Everyone knows that young children’s brains are like ‘sponges’, absorbing everything they see, hear and feel. We also know that they have an amazing ability to learn new skills faster than adults. But what is the scientific reason behind this?
This feature is mostly due to what is known as “NeuroplasticityIt refers to the brain’s ability to form and change its connections and pathways based on experiences.
Neuroplasticity gives children the ability to learn and break bad habits and things very quickly. This ability is most stable and rapid before a child’s fifth birthday, when most things he encounters or experiences may be new to him.
A newborn baby will have all the neurons in its brain for the rest of its life, but what really makes the brain work is the connections between those cells. Formed during the first years of a child’s life. A baby creates at least a million new synapses every second, more than at any other time in its subsequent life.
Recent scientific research shows that the connections necessary for many important higher-level skills such as motivation, self-regulation, problem-solving, communication, and self-esteem are formed in the early years. It is very difficult to make these basic connections in the brain later in life.
How these bonds are formed is done through the child’s everyday experiences, through positive interactions with parents and others around him, and through the use of his senses to interact with the world around him.
A young child’s daily experiences determine the brain connections that develop and last a lifetime, depending on the amount and quality of care, stimulation and interaction they receive in their early years.
Opportunity up to five years
The First Things First website says (First things first), from birth to age five, a child’s brain develops faster than at any other time in life. Because the human brain is the only organ that is not fully developed at birth, a child’s brain at birth is on average about one-fourth the size of an adult’s brain. A child’s brain doubles in size during the first year of life, continues to grow to 80% of adult brain size by age three, and is 90% complete by age five.
The period from birth to five years is a “critical period” for children because during these early years a young child’s brain is busier than an adult’s as it is constantly learning the best way to cope with any situation. . And it all has to do with the interactions around it.
Debbie Ravenscroft, a lecturer at the University of Chester in the UK, lives science (Direct scienceScientifically, the ability to learn quickly is linked to many domains, including flexibility, experiences with adults and their environment, and their biological drive to explore.
Infants and language acquisition
Ravenscroft points out that language acquisition, in particular, is an area where children often have a significant advantage over adults. This is largely due to “children’s ability to tune in to the rhythms and sounds used in their native language and thus become proficient and fluent speakers by the age of four”. This ability can help young children learn a second or third language with remarkable ease.

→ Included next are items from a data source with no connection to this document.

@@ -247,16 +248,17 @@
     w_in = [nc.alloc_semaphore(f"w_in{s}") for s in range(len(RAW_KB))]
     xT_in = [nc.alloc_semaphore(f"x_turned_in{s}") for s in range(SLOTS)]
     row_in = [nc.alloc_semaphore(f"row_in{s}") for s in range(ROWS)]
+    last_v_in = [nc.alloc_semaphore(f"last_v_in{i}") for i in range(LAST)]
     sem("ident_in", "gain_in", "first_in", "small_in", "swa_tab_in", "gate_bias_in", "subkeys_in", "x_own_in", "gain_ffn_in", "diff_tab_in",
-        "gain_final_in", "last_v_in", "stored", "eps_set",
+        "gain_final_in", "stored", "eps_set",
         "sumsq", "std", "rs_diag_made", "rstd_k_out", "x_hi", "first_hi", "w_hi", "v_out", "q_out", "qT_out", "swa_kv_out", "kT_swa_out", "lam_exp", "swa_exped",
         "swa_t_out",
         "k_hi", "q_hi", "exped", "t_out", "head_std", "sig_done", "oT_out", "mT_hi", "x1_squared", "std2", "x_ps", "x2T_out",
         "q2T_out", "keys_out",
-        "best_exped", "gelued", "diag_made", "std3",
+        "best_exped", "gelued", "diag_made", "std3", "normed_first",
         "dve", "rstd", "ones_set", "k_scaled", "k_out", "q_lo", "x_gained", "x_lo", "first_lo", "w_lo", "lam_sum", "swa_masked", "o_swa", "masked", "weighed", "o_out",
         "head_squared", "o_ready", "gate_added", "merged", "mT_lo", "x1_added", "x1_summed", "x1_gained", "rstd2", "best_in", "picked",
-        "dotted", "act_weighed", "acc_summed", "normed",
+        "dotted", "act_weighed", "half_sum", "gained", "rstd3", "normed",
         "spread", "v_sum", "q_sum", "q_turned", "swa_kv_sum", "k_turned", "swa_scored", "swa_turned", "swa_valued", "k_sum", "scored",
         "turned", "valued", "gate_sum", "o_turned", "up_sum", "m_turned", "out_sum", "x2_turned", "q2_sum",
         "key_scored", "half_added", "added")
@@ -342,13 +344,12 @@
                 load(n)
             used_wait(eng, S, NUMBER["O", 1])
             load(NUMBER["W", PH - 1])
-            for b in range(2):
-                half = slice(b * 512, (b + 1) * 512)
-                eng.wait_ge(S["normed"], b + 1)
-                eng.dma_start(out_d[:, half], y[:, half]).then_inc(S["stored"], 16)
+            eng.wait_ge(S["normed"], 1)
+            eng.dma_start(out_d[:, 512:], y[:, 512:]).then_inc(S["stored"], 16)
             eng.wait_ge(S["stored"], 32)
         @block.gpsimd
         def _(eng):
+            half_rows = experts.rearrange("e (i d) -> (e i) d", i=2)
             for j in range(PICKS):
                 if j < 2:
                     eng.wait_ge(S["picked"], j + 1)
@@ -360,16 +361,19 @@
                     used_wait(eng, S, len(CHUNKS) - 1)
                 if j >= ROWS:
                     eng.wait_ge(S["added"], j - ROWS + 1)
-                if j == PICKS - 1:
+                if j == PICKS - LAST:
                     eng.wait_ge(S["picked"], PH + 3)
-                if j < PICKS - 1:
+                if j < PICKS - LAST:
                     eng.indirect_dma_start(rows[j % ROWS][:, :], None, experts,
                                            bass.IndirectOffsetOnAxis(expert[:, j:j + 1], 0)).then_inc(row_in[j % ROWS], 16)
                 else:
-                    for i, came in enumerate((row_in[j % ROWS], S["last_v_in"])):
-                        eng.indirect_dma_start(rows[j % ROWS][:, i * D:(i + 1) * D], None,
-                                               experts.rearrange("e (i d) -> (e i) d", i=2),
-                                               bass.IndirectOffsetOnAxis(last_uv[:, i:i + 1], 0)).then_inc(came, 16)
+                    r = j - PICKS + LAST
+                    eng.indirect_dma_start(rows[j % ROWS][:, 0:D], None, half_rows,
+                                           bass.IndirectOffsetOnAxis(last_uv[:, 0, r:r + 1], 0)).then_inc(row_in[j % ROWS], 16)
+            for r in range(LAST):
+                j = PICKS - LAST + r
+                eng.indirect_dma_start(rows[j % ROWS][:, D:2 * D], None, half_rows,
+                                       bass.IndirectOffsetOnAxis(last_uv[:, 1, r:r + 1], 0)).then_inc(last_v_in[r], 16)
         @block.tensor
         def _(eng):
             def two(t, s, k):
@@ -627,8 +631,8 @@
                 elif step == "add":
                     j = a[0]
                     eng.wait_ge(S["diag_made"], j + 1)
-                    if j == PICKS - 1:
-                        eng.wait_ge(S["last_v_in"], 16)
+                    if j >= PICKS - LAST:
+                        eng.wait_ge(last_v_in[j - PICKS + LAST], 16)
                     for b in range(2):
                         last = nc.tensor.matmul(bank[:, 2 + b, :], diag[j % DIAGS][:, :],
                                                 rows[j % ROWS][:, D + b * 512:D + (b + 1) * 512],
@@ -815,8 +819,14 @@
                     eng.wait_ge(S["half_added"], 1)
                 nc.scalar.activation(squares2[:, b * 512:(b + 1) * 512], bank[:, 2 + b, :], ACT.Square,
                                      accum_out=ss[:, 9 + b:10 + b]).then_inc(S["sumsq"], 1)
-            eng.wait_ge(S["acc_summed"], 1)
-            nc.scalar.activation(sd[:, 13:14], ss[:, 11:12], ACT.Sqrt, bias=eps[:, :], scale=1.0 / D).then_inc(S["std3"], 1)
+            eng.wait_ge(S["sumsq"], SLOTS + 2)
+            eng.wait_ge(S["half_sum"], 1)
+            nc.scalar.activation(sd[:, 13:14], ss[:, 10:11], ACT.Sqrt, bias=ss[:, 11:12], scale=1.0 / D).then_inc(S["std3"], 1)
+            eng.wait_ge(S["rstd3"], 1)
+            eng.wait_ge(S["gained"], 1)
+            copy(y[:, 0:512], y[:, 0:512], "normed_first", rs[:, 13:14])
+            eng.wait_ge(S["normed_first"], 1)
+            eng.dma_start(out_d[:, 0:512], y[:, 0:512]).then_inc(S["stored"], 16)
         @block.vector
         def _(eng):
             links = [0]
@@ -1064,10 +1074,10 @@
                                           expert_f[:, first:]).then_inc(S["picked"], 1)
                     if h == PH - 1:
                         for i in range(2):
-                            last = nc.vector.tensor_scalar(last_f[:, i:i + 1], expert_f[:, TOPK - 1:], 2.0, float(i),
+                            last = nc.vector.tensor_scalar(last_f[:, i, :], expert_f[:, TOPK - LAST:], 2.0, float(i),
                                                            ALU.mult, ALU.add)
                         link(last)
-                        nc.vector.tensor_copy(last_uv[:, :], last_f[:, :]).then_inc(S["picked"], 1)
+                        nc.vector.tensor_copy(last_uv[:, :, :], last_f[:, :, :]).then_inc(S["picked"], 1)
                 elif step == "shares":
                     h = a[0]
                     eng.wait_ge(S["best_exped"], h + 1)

And inside Research paper Published in the journal Perspectives in Psychological Science in April 2022, the authors note, “Older children and adults are born seeing and hearing missing language information, and increasingly they lose this ability.”
Additionally, children can distinguish speech sounds and tones used in all languages of the world and are open to all input, regardless of the language environment in which they were born.
Time is an important variable in the language acquisition process. From birth to adulthood, studies have found that children can learn language quickly and efficiently because of neuroplasticity and cognitive flexibility, or the ability to switch quickly mentally between two different concepts or ideas, as well as the ability to think clearly about multiple ideas. at the same time.
Importance of daily experiences for the newborn
Scientific research shows that the quality of a child’s experiences in the first few years of life, whether positive or negative, helps shape their brain’s development, although genes play an important role. These experiences permanently affect their health and their ability to learn and succeed in school and life.
Therefore, although children have the ability to learn quickly, they will find challenges if they are not well supported by caring and empathetic adults who shape their environment and experiences. Knowing that the best time to learn is “early on.”
Reading provides a wonderful and shared bonding experience for a child, as well as a love of language and ensures connections are made in the early brain.
It is important to talk, sing, read and play with babies from the day they are born, to give them opportunities to explore their physical world and to provide them with a safe, stable and nurturing environment.
Children who experience lots of positive interactions tend to be healthier and more successful in school and life. The reverse is true, young children who lack the necessary communication and care do not develop many brain connections, which has a negative and lasting effect.
Poverty, exposure to domestic violence and lack of access to quality early learning experiences are factors that negatively impact a child’s early development and thus their long-term success.